Intel® Optimization for Horovod* is the distributed training framework for TensorFlow* and PyTorch*. The goal is to make distributed Deep Learning workload run faster and easier to use on Intel GPU devices. It's developed based on latest release version v0.26.1 of public Horovod.
- Intel® Data Center GPU Max Series, Driver Version: 602
- Note: The patched PyTorch 1.13.0a0 is required to work with Intel® Extension for PyTorch* on Intel® graphics card for now.

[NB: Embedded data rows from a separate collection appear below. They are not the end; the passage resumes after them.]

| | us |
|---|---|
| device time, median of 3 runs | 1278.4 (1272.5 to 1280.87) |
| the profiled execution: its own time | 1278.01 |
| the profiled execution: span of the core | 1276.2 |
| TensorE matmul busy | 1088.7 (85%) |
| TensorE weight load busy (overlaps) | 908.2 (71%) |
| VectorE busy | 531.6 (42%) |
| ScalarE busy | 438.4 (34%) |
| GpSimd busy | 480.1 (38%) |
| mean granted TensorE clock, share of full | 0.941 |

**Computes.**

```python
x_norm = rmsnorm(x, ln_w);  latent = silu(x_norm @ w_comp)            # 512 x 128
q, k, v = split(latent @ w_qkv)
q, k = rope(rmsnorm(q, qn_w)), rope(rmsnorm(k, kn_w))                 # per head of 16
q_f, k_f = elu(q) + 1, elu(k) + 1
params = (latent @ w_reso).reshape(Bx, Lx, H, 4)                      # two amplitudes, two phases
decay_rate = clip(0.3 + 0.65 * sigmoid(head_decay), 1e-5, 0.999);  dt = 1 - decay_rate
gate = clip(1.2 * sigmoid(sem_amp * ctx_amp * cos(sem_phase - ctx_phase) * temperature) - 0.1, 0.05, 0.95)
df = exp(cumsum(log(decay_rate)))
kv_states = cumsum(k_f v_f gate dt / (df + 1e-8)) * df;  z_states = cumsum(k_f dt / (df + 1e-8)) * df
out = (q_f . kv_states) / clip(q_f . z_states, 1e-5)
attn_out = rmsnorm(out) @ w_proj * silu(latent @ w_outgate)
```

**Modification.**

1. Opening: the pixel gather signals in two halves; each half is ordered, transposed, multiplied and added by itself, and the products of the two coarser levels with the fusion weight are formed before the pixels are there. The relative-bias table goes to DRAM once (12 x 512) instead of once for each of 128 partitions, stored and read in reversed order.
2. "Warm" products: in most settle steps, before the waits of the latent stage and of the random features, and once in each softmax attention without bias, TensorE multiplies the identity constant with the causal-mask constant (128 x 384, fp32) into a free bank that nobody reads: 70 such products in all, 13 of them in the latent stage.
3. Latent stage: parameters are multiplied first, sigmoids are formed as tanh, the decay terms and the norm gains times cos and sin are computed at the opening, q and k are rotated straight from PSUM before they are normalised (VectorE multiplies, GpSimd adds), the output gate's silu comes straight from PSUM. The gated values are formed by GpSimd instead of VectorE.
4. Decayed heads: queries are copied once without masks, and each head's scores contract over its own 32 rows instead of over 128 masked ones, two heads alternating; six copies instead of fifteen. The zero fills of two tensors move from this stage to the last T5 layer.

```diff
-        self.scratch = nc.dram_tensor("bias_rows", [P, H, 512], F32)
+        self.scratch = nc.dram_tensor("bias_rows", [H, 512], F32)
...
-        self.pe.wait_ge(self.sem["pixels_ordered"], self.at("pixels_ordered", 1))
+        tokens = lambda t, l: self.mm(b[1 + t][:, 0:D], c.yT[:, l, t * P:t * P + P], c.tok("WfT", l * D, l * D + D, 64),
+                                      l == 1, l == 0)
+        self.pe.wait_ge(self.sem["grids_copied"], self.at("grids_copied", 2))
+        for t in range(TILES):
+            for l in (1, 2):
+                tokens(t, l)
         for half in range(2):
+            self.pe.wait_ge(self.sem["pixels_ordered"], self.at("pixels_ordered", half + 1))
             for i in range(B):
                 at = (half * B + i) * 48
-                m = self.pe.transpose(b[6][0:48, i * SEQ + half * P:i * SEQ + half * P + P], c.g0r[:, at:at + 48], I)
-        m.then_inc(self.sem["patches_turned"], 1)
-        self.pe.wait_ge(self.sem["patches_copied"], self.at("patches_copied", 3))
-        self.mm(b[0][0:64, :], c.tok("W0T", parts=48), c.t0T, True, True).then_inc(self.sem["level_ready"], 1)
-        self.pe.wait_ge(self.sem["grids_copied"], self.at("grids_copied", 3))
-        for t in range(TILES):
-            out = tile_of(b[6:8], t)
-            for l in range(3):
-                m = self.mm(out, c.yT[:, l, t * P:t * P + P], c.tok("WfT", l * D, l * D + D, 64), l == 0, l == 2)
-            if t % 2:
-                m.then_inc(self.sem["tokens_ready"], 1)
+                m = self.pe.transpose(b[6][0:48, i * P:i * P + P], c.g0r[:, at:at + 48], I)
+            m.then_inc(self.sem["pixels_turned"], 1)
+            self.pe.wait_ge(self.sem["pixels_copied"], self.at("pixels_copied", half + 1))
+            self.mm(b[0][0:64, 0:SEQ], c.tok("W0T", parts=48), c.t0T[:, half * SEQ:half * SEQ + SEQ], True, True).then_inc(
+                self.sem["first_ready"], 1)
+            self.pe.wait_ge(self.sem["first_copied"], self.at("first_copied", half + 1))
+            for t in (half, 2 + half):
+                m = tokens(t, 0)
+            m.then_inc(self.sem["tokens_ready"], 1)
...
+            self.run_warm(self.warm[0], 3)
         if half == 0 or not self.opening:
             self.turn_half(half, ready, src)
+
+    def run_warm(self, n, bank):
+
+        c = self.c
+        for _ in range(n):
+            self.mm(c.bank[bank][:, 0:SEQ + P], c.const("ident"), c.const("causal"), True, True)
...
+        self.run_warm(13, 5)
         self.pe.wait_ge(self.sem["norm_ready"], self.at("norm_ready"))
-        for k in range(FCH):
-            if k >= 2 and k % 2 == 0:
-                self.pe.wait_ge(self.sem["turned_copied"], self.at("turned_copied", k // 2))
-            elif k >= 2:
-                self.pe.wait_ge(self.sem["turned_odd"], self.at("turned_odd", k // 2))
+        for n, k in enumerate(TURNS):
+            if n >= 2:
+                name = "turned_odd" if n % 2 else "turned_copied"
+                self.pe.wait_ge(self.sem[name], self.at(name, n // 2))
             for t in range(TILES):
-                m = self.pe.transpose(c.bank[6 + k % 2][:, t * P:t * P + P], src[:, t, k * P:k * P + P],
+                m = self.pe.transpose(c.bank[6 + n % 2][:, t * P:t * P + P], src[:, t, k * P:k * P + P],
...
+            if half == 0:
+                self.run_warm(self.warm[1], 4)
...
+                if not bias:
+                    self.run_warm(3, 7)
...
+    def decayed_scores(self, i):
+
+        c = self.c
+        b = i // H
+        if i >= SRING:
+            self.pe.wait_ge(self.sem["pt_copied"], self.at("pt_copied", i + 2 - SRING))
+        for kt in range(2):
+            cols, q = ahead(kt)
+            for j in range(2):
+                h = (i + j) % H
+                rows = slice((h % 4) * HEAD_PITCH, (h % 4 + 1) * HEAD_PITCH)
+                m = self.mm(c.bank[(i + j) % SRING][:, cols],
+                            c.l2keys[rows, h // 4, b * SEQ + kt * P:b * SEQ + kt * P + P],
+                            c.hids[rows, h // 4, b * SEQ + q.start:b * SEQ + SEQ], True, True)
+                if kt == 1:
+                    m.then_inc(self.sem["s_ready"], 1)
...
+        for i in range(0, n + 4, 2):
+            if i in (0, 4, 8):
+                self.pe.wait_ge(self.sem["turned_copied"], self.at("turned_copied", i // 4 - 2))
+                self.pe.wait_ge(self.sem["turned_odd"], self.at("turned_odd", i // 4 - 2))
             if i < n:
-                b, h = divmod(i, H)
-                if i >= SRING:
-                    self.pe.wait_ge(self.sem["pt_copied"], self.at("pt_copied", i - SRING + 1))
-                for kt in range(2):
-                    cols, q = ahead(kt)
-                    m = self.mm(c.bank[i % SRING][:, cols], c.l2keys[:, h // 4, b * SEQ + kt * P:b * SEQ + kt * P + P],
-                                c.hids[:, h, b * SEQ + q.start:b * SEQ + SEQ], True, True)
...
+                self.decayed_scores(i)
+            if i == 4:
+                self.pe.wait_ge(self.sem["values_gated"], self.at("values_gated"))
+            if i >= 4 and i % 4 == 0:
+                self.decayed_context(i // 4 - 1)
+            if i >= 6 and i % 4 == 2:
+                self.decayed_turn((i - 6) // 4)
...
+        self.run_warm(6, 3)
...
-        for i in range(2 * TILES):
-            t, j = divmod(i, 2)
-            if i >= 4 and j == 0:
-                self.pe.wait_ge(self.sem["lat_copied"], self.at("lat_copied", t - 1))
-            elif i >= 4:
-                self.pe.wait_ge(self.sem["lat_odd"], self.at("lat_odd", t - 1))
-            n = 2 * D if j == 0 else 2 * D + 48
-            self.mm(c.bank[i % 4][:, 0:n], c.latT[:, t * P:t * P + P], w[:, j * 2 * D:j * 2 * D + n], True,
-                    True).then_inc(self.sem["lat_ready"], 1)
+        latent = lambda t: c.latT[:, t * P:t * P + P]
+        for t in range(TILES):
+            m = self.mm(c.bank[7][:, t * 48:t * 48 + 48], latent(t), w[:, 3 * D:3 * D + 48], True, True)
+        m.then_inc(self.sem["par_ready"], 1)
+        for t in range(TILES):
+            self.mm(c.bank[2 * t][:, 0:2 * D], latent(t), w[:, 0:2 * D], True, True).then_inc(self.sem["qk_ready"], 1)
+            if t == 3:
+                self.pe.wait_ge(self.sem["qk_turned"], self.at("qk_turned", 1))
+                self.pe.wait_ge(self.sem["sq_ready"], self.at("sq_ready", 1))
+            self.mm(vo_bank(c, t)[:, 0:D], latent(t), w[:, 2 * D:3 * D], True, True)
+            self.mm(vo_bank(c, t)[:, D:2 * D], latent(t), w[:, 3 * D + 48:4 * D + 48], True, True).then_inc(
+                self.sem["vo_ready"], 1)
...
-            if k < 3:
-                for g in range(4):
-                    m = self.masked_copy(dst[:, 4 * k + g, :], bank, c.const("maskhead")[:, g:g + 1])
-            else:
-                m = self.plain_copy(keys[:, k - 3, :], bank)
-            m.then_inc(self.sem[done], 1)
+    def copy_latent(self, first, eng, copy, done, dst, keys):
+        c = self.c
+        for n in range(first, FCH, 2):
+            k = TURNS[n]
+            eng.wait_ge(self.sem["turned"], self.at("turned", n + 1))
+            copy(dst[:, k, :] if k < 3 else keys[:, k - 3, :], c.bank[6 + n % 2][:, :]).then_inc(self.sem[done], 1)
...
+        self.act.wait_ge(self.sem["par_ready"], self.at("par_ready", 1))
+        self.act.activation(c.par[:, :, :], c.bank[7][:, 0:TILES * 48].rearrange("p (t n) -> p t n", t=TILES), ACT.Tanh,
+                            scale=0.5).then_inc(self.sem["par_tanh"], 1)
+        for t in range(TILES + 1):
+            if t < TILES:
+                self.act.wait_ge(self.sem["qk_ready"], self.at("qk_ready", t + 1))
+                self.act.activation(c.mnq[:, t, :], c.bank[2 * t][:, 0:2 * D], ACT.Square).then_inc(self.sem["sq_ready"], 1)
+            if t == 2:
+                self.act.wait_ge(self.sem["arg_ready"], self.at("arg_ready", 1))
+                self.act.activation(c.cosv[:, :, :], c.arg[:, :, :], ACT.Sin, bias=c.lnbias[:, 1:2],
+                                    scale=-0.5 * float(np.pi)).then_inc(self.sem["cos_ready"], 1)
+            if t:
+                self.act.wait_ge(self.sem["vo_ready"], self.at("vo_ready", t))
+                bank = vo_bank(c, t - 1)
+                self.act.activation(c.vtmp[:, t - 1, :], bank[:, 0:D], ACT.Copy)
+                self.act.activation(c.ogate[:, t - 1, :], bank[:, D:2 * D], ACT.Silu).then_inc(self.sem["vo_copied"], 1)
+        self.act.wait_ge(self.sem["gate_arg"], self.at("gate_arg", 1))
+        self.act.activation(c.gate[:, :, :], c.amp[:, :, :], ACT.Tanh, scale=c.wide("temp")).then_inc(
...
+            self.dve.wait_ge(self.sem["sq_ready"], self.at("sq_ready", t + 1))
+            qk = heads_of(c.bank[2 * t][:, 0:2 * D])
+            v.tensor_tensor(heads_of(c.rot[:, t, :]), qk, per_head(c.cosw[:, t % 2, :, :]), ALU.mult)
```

Software | Installation requirement |
---|---|
Intel® oneAPI Base Toolkit | Install Intel® oneAPI Base Toolkit |
TensorFlow | Install tensorflow 2.12.0 |
Intel® Extension for TensorFlow* | Install Intel® Extension for TensorFlow* |
Pytorch | Install Pytorch 1.13.0a0 |
Intel® Extension for Pytorch* | Install Intel® Extension for Pytorch* |
System | Ubuntu 22.04, RedHat 8.6 (64-bit), SUSE Linux Enterprise Server(SLES) 15 SP3/SP4 |
Python | 3.8-3.10 |
Pip | 19.0 or later (requires manylinux2014 support) |
OS | Intel GPU | Install Intel GPU Driver |
---|---|---|
Ubuntu 22.04, RedHat 8.6, SLES 15 SP3/SP4 | Intel® Data Center GPU Max Series | Refer to the Installation Guides for latest driver installation. If install the verified Intel® Data Center GPU Max Series/Intel® Data Center GPU Flex Series 602, please append the specific version after components. |
Intel® Optimization for Horovod* can be installed through the following channels:
PyPI | Source |
---|---|
Install from pip | Build from source |
Installing Intel® Optimization for Horovod* with different frameworks is feasible. You could choose either Intel® Extension for TensorFlow* or Intel® Extension for Pytorch* as dependency.
-
Installing Intel® Extension for TensorFlow* and Intel® Optimization for Horovod* with command:
pip install tensorflow==2.12.0 pip install --upgrade intel-extension-for-tensorflow[gpu] pip install intel-optimization-for-horovod
-
Installing Intel® Extension for Pytorch* and Intel® Optimization for Horovod* with command:
python -m pip install torch==1.13.0a0 -f https://developer.intel.com/ipex-whl-stable-xpu python -m pip install intel_extension_for_pytorch==1.13.120+xpu -f https://developer.intel.com/ipex-whl-stable-xpu pip install intel-optimization-for-horovod
The example commands below show how to run distributed training.
-
To run on a machine with 2 Intel GPUs, which have 4 titles totally.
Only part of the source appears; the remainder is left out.